Work instructions:
Would you return the entries below word for word?

[Stored data]
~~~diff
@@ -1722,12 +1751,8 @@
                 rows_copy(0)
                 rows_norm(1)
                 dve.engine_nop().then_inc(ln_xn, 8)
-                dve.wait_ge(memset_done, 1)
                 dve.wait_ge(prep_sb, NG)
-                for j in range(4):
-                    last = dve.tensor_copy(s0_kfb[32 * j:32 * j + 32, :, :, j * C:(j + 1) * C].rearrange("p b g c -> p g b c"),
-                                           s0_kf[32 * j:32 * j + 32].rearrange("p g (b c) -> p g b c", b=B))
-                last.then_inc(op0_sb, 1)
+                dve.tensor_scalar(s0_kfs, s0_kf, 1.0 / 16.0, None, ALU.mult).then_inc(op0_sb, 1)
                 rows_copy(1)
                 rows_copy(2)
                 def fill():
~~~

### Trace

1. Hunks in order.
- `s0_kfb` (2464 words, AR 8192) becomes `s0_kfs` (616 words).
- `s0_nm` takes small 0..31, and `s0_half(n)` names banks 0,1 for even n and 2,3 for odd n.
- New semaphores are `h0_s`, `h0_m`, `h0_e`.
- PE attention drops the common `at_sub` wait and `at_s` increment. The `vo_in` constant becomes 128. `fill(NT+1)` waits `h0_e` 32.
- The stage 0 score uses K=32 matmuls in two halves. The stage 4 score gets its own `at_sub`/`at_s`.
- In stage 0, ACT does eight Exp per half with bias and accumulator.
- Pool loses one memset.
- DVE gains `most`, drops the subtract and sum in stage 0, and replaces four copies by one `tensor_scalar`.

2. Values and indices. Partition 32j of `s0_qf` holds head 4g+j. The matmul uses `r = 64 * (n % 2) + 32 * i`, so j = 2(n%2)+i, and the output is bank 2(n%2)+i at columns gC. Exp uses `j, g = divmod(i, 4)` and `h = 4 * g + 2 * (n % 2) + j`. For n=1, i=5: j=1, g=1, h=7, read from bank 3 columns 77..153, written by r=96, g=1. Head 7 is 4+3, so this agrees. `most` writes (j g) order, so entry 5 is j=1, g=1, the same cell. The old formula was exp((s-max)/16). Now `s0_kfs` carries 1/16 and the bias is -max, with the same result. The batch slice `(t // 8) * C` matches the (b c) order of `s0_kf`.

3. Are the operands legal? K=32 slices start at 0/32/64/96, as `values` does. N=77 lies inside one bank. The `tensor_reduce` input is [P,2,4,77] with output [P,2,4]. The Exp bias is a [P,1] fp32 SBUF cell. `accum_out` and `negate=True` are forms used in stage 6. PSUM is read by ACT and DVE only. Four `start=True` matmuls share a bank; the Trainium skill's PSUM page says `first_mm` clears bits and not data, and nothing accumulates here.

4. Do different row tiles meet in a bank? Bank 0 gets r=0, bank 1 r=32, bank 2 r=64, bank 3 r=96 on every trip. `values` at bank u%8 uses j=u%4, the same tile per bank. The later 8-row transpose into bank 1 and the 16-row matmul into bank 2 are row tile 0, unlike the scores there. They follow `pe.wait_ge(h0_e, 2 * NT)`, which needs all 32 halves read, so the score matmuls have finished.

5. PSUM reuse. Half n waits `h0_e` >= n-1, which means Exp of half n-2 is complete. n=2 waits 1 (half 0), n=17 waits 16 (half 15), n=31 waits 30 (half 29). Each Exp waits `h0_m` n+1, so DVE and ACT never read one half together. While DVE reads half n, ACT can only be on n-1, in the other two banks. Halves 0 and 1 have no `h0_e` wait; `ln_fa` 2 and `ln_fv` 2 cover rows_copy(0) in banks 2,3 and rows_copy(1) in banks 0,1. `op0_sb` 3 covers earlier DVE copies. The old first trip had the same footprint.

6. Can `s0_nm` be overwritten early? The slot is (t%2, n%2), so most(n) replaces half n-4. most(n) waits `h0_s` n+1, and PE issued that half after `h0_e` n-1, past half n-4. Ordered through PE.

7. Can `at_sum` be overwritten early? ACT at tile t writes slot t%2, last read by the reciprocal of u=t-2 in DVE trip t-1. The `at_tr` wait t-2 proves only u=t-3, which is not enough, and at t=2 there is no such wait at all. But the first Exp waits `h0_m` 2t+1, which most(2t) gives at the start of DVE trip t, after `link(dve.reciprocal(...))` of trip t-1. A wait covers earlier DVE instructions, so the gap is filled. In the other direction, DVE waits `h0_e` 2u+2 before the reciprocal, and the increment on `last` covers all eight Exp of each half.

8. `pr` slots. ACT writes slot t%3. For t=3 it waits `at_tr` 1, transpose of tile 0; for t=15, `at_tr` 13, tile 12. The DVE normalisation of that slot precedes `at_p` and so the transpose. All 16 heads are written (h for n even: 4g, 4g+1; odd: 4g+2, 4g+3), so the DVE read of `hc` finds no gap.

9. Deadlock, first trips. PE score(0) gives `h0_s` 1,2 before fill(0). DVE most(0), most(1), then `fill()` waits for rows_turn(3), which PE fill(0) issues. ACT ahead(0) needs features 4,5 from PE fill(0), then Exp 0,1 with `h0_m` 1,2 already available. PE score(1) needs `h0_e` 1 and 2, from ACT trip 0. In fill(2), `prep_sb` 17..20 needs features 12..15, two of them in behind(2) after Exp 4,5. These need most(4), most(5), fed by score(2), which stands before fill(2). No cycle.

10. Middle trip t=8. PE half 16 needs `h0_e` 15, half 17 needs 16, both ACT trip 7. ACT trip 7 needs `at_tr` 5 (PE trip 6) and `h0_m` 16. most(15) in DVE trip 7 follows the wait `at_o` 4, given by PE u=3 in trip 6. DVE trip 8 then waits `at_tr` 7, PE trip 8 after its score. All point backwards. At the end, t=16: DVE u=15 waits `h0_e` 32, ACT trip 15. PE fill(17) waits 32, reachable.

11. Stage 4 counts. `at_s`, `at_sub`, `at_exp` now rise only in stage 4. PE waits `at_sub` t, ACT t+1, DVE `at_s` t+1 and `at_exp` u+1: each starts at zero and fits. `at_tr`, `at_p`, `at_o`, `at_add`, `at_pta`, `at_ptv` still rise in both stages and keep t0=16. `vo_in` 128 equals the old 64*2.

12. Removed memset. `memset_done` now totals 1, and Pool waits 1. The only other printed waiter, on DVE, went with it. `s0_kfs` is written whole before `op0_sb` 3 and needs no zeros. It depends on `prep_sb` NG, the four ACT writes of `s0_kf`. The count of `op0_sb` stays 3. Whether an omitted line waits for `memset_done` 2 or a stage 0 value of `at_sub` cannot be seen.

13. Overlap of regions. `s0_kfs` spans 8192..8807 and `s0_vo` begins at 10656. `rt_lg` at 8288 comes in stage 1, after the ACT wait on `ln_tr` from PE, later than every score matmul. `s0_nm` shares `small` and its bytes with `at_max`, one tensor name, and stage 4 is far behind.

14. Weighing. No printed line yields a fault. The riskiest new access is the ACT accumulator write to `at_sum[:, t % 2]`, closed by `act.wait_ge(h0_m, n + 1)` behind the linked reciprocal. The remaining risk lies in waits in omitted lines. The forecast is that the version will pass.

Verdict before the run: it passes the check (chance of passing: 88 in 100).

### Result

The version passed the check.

Final answer:
~~~diff
@@ -1722,12 +1751,8 @@
                 rows_copy(0)
                 rows_norm(1)
                 dve.engine_nop().then_inc(ln_xn, 8)
-                dve.wait_ge(memset_done, 1)
                 dve.wait_ge(prep_sb, NG)
-                for j in range(4):
-                    last = dve.tensor_copy(s0_kfb[32 * j:32 * j + 32, :, :, j * C:(j + 1) * C].rearrange("p b g c -> p g b c"),
-                                           s0_kf[32 * j:32 * j + 32].rearrange("p g (b c) -> p g b c", b=B))
-                last.then_inc(op0_sb, 1)
+                dve.tensor_scalar(s0_kfs, s0_kf, 1.0 / 16.0, None, ALU.mult).then_inc(op0_sb, 1)
                 rows_copy(1)
                 rows_copy(2)
                 def fill():
~~~

### Trace

1. Hunks in order.
- `s0_kfb` (2464 words, AR 8192) becomes `s0_kfs` (616 words).
- `s0_nm` takes small 0..31, and `s0_half(n)` names banks 0,1 for even n and 2,3 for odd n.
- New semaphores are `h0_s`, `h0_m`, `h0_e`.
- PE attention drops the common `at_sub` wait and `at_s` increment. The `vo_in` constant becomes 128. `fill(NT+1)` waits `h0_e` 32.
- The stage 0 score uses K=32 matmuls in two halves. The stage 4 score gets its own `at_sub`/`at_s`.
- In stage 0, ACT does eight Exp per half with bias and accumulator.
- Pool loses one memset.
- DVE gains `most`, drops the subtract and sum in stage 0, and replaces four copies by one `tensor_scalar`.

2. Values and indices. Partition 32j of `s0_qf` holds head 4g+j. The matmul uses `r = 64 * (n % 2) + 32 * i`, so j = 2(n%2)+i, and the output is bank 2(n%2)+i at columns gC. Exp uses `j, g = divmod(i, 4)` and `h = 4 * g + 2 * (n % 2) + j`. For n=1, i=5: j=1, g=1, h=7, read from bank 3 columns 77..153, written by r=96, g=1. Head 7 is 4+3, so this agrees. `most` writes (j g) order, so entry 5 is j=1, g=1, the same cell. The old formula was exp((s-max)/16). Now `s0_kfs` carries 1/16 and the bias is -max, with the same result. The batch slice `(t // 8) * C` matches the (b c) order of `s0_kf`.

3. Are the operands legal? K=32 slices start at 0/32/64/96, as `values` does. N=77 lies inside one bank. The `tensor_reduce` input is [P,2,4,77] with output [P,2,4]. The Exp bias is a [P,1] fp32 SBUF cell. `accum_out` and `negate=True` are forms used in stage 6. PSUM is read by ACT and DVE only. Four `start=True` matmuls share a bank; the Trainium skill's PSUM page says `first_mm` clears bits and not data, and nothing accumulates here.

4. Do different row tiles meet in a bank? Bank 0 gets r=0, bank 1 r=32, bank 2 r=64, bank 3 r=96 on every trip. `values` at bank u%8 uses j=u%4, the same tile per bank. The later 8-row transpose into bank 1 and the 16-row matmul into bank 2 are row tile 0, unlike the scores there. They follow `pe.wait_ge(h0_e, 2 * NT)`, which needs all 32 halves read, so the score matmuls have finished.

5. PSUM reuse. Half n waits `h0_e` >= n-1, which means Exp of half n-2 is complete. n=2 waits 1 (half 0), n=17 waits 16 (half 15), n=31 waits 30 (half 29). Each Exp waits `h0_m` n+1, so DVE and ACT never read one half together. While DVE reads half n, ACT can only be on n-1, in the other two banks. Halves 0 and 1 have no `h0_e` wait; `ln_fa` 2 and `ln_fv` 2 cover rows_copy(0) in banks 2,3 and rows_copy(1) in banks 0,1. `op0_sb` 3 covers earlier DVE copies. The old first trip had the same footprint.

6. Can `s0_nm` be overwritten early? The slot is (t%2, n%2), so most(n) replaces half n-4. most(n) waits `h0_s` n+1, and PE issued that half after `h0_e` n-1, past half n-4. Ordered through PE.

7. Can `at_sum` be overwritten early? ACT at tile t writes slot t%2, last read by the reciprocal of u=t-2 in DVE trip t-1. The `at_tr` wait t-2 proves only u=t-3, which is not enough, and at t=2 there is no such wait at all. But the first Exp waits `h0_m` 2t+1, which most(2t) gives at the start of DVE trip t, after `link(dve.reciprocal(...))` of trip t-1. A wait covers earlier DVE instructions, so the gap is filled. In the other direction, DVE waits `h0_e` 2u+2 before the reciprocal, and the increment on `last` covers all eight Exp of each half.

8. `pr` slots. ACT writes slot t%3. For t=3 it waits `at_tr` 1, transpose of tile 0; for t=15, `at_tr` 13, tile 12. The DVE normalisation of that slot precedes `at_p` and so the transpose. All 16 heads are written (h for n even: 4g, 4g+1; odd: 4g+2, 4g+3), so the DVE read of `hc` finds no gap.

9. Deadlock, first trips. PE score(0) gives `h0_s` 1,2 before fill(0). DVE most(0), most(1), then `fill()` waits for rows_turn(3), which PE fill(0) issues. ACT ahead(0) needs features 4,5 from PE fill(0), then Exp 0,1 with `h0_m` 1,2 already available. PE score(1) needs `h0_e` 1 and 2, from ACT trip 0. In fill(2), `prep_sb` 17..20 needs features 12..15, two of them in behind(2) after Exp 4,5. These need most(4), most(5), fed by score(2), which stands before fill(2). No cycle.

10. Middle trip t=8. PE half 16 needs `h0_e` 15, half 17 needs 16, both ACT trip 7. ACT trip 7 needs `at_tr` 5 (PE trip 6) and `h0_m` 16. most(15) in DVE trip 7 follows the wait `at_o` 4, given by PE u=3 in trip 6. DVE trip 8 then waits `at_tr` 7, PE trip 8 after its score. All point backwards. At the end, t=16: DVE u=15 waits `h0_e` 32, ACT trip 15. PE fill(17) waits 32, reachable.

11. Stage 4 counts. `at_s`, `at_sub`, `at_exp` now rise only in stage 4. PE waits `at_sub` t, ACT t+1, DVE `at_s` t+1 and `at_exp` u+1: each starts at zero and fits. `at_tr`, `at_p`, `at_o`, `at_add`, `at_pta`, `at_ptv` still rise in both stages and keep t0=16. `vo_in` 128 equals the old 64*2.

12. Removed memset. `memset_done` now totals 1, and Pool waits 1. The only other printed waiter, on DVE, went with it. `s0_kfs` is written whole before `op0_sb` 3 and needs no zeros. It depends on `prep_sb` NG, the four ACT writes of `s0_kf`. The count of `op0_sb` stays 3. Whether an omitted line waits for `memset_done` 2 or a stage 0 value of `at_sub` cannot be seen.

13. Overlap of regions. `s0_kfs` spans 8192..8807 and `s0_vo` begins at 10656. `rt_lg` at 8288 comes in stage 1, after the ACT wait on `ln_tr` from PE, later than every score matmul. `s0_nm` shares `small` and its bytes with `at_max`, one tensor name, and stage 4 is far behind.

14. Weighing. No printed line yields a fault. The riskiest new access is the ACT accumulator write to `at_sum[:, t % 2]`, closed by `act.wait_ge(h0_m, n + 1)` behind the linked reciprocal. The remaining risk lies in waits in omitted lines. The forecast is that the version will pass.

Verdict before the run: it passes the check (chance of passing: 88 in 100).

### Result

The version passed the check.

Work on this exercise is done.